Regression Assumption 4: Model Form is Correct A key assumption of regression is that the model form is correct and only parameters of the model need to be estimated from data. This is not always correct.

Is Model Form Correct? If the linear assumption of linear relationship between the model and the dependent variable is correct, then you would expect to see a linear relationship between Y and model predictions.

Is Model Form Correct? This is not always the case. Here we see a non-linear relationship between regression and the dependent variable.

Is Model Form Correct? Here again we see another non-linear relationship. Here the true relationship is exponential.

Is Model Form Correct? Here again we see another non-linear relationship. The shape of diagnostic plots can tell us whether the linearity assumption is met. The easiest way to see this is X-Y plots, such as Q-Q plot may also be necessary to see the violations of linearity assumption.

If Non-Linear Transform Data before Regression If the relationship between dependent and independent variables is not linear, then data should be transformed before completing the regression.

If the dependent variable is a function of a constant to the power of the independent variable, then log of the dependent variable will be linearly related to the independent variable. The left hand side shows the relationship between Y and X before transformation. It is not linear. The right hand side shows the relationship between log of Y and X, now it is linear. This example shows the importance of transforming the data before doing a linear regression.

If the dependent variable is a function of independent variable taken to a power, then log of the dependent variable will be linearly related to the log of the independent variable. The left hand side shows the relationship between Y and X before transformation. It is non linear. The right hand side shows the relationship between log of Y and log of X, now linear. This example shows the importance of transforming the data before doing a linear regression.

If the dependent variable is a function of 1 divided by a linear function of independent variable, then 1 divided by Y is linearly related to the independent variable.
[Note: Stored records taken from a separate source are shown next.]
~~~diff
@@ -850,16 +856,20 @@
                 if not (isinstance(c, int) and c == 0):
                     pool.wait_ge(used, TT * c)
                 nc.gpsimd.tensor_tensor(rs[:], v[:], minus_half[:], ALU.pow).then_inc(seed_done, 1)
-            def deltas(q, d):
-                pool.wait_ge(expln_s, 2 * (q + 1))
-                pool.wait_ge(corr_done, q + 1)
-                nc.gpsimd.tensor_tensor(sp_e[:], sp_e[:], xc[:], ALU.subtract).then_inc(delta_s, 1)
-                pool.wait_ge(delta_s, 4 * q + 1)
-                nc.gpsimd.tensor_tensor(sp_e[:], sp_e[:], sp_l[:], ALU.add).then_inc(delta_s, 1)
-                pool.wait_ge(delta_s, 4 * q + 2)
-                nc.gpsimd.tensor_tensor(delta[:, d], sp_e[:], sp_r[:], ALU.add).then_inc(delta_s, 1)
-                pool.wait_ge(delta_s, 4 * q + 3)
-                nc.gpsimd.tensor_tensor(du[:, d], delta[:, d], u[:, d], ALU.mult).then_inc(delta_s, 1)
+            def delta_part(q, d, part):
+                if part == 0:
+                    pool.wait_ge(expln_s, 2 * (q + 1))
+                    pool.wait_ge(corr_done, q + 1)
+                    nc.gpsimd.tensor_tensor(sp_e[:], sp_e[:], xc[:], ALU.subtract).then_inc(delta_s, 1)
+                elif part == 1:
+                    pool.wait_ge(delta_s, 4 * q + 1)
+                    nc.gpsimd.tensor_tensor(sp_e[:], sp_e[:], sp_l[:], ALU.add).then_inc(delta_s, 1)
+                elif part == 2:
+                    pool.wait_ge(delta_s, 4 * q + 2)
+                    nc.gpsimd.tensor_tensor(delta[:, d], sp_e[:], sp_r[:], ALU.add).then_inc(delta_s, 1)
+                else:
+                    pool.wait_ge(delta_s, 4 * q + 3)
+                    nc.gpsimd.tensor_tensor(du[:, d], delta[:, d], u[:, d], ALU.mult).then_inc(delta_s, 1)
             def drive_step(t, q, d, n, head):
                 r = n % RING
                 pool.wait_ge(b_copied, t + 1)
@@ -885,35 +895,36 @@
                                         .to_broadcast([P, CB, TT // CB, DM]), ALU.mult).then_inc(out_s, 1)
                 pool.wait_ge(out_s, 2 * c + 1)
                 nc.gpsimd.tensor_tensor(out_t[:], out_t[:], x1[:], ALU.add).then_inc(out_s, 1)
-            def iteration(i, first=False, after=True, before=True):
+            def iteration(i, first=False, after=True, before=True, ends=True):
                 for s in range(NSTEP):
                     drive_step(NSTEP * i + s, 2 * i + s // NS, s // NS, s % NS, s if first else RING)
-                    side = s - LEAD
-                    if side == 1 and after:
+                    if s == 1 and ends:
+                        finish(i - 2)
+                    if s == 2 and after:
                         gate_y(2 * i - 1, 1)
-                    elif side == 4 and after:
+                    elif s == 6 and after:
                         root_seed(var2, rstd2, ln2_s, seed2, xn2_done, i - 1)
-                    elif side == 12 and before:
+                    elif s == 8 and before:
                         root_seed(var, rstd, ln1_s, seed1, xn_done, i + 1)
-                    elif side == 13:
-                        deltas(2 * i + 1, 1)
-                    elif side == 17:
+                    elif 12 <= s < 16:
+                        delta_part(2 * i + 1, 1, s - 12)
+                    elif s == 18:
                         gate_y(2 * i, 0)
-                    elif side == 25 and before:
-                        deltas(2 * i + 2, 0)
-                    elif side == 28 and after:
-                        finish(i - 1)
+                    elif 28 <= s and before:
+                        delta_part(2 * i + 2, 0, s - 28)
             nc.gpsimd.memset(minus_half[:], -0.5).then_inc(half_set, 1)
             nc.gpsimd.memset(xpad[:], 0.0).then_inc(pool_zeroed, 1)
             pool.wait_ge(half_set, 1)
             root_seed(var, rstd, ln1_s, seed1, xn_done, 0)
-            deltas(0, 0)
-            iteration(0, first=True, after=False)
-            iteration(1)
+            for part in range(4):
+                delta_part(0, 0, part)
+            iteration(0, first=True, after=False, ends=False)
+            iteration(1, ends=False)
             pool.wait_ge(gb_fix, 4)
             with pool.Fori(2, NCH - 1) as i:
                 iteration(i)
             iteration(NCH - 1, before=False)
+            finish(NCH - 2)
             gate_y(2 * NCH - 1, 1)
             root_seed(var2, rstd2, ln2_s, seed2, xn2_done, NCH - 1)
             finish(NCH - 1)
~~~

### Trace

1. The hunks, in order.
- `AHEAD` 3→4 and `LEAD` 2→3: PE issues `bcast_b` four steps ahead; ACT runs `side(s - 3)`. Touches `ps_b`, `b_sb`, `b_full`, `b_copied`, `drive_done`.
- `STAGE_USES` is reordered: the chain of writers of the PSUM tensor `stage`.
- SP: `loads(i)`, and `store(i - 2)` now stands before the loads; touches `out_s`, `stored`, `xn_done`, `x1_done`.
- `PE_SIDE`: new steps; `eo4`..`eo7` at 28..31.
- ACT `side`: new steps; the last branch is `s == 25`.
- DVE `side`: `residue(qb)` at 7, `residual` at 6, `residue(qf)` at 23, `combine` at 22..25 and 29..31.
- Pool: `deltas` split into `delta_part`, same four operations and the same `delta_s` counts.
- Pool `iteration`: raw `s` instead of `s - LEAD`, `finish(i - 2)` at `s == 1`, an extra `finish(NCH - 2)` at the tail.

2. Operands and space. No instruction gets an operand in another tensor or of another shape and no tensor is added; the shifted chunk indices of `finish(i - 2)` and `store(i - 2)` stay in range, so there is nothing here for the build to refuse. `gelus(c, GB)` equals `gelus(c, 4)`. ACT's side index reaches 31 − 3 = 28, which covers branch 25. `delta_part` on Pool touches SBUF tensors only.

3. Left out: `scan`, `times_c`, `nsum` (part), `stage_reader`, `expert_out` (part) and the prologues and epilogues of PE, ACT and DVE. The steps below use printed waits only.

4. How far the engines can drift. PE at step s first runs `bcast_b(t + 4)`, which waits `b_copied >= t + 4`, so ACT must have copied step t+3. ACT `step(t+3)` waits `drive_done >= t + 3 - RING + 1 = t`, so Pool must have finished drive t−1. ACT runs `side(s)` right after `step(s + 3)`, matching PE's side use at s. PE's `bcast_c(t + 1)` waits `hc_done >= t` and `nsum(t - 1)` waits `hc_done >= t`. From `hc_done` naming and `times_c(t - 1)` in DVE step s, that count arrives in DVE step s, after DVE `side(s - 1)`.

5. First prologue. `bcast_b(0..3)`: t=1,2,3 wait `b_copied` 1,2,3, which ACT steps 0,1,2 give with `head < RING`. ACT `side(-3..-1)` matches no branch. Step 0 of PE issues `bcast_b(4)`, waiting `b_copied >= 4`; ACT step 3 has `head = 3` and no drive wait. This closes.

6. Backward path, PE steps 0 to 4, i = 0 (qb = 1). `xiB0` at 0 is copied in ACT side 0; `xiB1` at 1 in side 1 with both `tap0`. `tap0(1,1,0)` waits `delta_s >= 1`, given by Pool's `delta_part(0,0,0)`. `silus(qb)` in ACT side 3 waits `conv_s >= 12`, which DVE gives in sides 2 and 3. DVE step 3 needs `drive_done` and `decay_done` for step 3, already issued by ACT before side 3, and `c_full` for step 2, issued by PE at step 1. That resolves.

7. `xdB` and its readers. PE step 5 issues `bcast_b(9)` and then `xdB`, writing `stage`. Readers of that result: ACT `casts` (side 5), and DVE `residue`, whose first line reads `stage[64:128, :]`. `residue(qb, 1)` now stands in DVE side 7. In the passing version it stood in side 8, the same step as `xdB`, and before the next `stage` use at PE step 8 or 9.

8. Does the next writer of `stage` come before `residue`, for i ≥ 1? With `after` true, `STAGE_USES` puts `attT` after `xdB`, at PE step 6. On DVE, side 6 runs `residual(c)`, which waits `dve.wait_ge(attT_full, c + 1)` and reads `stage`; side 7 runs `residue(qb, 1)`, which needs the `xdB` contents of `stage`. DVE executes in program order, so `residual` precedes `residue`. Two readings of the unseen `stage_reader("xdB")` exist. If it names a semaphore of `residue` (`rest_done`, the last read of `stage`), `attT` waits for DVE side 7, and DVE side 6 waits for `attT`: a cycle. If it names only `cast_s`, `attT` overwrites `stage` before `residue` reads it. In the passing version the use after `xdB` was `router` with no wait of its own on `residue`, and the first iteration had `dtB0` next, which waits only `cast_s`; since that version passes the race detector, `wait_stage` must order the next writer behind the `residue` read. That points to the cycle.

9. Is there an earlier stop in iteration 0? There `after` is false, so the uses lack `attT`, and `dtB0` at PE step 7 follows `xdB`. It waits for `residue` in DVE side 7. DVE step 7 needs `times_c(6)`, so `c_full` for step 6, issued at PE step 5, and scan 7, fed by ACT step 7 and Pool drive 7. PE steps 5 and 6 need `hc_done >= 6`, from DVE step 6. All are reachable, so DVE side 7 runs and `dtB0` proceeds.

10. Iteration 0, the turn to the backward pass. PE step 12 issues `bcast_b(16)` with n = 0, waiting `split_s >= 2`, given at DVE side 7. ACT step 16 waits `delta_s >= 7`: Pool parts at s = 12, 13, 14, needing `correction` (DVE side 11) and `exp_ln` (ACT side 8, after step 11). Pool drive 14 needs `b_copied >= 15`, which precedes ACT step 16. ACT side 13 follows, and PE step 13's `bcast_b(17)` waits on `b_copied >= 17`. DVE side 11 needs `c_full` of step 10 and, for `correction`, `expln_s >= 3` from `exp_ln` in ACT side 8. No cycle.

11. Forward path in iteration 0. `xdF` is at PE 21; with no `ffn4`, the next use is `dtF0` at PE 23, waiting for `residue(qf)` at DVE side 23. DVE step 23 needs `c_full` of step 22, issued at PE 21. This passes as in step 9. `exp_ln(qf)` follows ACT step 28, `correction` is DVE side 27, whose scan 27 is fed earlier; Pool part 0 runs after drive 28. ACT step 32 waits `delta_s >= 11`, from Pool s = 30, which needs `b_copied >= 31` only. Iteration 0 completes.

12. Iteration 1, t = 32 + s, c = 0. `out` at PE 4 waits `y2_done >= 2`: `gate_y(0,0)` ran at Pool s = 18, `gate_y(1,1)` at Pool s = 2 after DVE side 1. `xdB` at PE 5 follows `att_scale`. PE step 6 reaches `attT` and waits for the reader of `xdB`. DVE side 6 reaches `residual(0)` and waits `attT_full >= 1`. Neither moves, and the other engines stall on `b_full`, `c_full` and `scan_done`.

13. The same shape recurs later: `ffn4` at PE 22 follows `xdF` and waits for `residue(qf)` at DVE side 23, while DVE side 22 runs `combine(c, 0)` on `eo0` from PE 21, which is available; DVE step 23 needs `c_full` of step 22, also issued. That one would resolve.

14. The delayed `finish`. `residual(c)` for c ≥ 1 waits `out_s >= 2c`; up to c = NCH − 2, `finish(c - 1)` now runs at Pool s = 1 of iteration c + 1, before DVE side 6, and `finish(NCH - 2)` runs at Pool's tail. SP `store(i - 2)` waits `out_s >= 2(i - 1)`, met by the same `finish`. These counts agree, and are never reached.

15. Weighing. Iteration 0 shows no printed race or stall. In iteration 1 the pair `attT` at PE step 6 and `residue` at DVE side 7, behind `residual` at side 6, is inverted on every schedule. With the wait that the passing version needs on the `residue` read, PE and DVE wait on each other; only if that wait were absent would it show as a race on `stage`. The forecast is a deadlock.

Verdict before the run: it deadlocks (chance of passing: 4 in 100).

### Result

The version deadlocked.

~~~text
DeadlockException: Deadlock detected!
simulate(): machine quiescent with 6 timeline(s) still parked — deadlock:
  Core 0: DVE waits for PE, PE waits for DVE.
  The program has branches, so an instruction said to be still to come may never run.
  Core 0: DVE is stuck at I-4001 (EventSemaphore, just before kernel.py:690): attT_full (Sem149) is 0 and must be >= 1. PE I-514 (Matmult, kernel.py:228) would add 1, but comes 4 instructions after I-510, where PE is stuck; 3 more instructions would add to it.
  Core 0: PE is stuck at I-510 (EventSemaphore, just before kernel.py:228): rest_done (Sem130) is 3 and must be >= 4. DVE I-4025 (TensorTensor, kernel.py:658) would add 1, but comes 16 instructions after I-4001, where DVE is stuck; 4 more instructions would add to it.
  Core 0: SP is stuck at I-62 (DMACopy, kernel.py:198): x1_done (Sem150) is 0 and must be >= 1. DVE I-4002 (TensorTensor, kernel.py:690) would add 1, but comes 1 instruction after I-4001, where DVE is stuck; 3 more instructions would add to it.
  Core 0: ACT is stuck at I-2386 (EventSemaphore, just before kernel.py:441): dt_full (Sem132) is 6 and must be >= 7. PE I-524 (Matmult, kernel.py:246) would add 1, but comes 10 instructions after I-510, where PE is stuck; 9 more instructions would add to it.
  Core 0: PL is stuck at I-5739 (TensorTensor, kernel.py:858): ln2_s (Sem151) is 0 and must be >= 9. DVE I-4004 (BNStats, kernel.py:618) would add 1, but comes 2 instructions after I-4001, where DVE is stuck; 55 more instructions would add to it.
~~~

The left hand side shows the relationship between Y and X before transformation. It is non linear. The right hand side shows the relationship between inverse of Y and X, now linear. These examples show the importance of transforming the data before doing a linear regression.

Find the Best Fit In practice, the relationship between X and Y is not known. It may make sense to fit several different equations to the data so the linearity of the data can be assumed. Excel can be used to create a scatter plot. In scatter plot, a trend line equation can be fitted to the data. Polynomial, power, logarithmic, and exponential are examples of trend line that can be fitted to the data within Excel. Once the best fitted line has been determined then the right transformation of the data can be established.

Regression assumptions must be verified To use ordinary regression, verify assumptions and transform data.